The op-ed was not arguing that we should fund those groups or those ideas. It’s just asking us to think very carefully about when we should say they have no right to exist or associate.
As a reporter, I see a huge gap between the critiques leveled in private of foundations, their approaches and the ways they fund versus what’s leveled in public. The op-ed seemed to suggest there exists a level of critique that, to me, isn’t reflective of what I see. There’s a lot of general critiques, but there’s a lot more said outside of the public sphere.
Some of that might be said in public to us. There was nothing after the op-ed was published that I haven’t had said to my face.
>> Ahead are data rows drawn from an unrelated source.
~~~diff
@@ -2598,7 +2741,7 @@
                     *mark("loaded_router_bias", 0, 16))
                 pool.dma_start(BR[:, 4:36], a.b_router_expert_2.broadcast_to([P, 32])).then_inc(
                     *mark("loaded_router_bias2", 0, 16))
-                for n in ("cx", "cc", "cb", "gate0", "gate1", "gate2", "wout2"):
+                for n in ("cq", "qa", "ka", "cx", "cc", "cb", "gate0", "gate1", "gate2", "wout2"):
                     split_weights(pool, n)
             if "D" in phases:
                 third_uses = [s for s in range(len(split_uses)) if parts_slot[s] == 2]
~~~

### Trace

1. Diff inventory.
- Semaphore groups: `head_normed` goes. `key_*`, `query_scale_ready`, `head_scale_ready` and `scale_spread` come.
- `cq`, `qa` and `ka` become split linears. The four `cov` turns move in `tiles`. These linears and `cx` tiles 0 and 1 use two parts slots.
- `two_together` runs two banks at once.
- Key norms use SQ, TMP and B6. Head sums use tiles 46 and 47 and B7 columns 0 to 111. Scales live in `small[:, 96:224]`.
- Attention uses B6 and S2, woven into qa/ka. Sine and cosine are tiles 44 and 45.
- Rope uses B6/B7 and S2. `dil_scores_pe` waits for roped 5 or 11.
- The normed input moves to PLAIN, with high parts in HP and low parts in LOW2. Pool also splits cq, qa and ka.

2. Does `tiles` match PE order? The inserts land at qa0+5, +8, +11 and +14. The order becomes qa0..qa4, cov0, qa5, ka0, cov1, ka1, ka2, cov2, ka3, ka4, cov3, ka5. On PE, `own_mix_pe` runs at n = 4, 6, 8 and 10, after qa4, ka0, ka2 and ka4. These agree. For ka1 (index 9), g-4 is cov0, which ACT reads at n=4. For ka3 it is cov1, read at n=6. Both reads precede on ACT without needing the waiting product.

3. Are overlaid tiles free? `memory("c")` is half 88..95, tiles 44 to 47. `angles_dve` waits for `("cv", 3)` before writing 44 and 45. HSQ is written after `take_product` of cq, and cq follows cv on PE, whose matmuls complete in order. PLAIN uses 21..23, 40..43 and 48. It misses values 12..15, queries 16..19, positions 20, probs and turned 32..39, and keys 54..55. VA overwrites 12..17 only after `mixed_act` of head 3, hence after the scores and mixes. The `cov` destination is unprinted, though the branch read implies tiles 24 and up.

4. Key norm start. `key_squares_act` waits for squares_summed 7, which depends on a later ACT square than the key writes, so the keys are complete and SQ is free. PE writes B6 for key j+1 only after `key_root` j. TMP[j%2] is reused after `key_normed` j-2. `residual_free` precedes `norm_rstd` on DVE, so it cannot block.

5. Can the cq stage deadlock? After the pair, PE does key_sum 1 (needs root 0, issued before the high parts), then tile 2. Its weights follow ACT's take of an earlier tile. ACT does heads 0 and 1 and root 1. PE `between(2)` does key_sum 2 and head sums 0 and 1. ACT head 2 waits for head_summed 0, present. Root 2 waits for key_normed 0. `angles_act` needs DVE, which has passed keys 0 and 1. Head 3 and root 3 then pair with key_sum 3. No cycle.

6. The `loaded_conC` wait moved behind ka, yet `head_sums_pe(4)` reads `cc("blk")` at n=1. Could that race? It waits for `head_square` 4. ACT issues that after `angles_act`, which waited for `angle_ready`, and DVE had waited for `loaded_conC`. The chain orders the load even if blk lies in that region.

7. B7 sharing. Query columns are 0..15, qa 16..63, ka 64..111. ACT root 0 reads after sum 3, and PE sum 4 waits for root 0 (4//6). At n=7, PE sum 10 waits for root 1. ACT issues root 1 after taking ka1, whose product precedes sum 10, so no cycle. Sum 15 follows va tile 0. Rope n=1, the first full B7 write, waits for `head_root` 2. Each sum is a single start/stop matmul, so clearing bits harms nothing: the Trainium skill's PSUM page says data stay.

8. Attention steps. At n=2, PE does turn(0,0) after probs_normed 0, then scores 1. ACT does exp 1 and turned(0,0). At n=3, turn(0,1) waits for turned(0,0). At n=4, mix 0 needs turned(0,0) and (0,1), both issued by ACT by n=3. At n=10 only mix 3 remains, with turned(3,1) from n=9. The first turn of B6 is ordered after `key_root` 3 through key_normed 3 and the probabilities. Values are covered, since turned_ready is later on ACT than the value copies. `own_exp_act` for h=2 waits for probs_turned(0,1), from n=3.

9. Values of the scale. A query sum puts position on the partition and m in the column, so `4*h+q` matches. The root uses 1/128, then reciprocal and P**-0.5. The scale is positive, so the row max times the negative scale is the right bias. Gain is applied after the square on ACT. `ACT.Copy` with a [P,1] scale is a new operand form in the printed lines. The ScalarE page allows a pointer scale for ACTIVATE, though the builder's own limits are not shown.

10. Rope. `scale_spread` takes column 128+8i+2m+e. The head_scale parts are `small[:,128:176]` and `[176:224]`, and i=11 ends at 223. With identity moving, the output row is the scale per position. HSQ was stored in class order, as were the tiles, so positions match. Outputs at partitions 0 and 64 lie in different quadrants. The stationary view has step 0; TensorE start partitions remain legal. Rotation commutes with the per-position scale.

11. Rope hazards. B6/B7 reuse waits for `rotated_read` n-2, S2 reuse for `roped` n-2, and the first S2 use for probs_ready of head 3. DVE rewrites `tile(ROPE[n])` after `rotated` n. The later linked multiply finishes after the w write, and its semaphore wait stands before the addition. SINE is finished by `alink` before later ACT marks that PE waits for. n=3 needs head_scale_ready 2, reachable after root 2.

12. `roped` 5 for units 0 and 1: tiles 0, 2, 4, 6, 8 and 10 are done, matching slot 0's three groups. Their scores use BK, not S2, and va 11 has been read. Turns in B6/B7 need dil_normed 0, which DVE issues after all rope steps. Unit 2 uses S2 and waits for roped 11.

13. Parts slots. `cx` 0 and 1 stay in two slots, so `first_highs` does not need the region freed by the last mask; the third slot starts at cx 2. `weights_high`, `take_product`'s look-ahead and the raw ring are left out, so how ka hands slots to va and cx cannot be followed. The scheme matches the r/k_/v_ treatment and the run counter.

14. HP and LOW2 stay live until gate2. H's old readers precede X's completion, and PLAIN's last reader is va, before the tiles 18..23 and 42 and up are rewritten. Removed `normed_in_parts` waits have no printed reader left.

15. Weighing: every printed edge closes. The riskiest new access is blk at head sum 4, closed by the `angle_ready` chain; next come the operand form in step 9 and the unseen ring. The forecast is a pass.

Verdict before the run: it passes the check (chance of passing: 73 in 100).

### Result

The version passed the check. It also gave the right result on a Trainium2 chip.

One thing I learned is that writing this helped to bring out views that maybe weren’t being made publicly enough. That’s a great thing. Hopefully, it will encourage and embolden others.
We have a lot of criteria that we apply to figure out who we should fund and how. One of them is not that they need to agree with us about anything. I really believe in that — and saying it isn’t enough. You’ve got to back it up and show you are committed to it. Hopefully, our piece — that calls for the power of debate and discussion — will embolden people to take that entreaty and invitation seriously.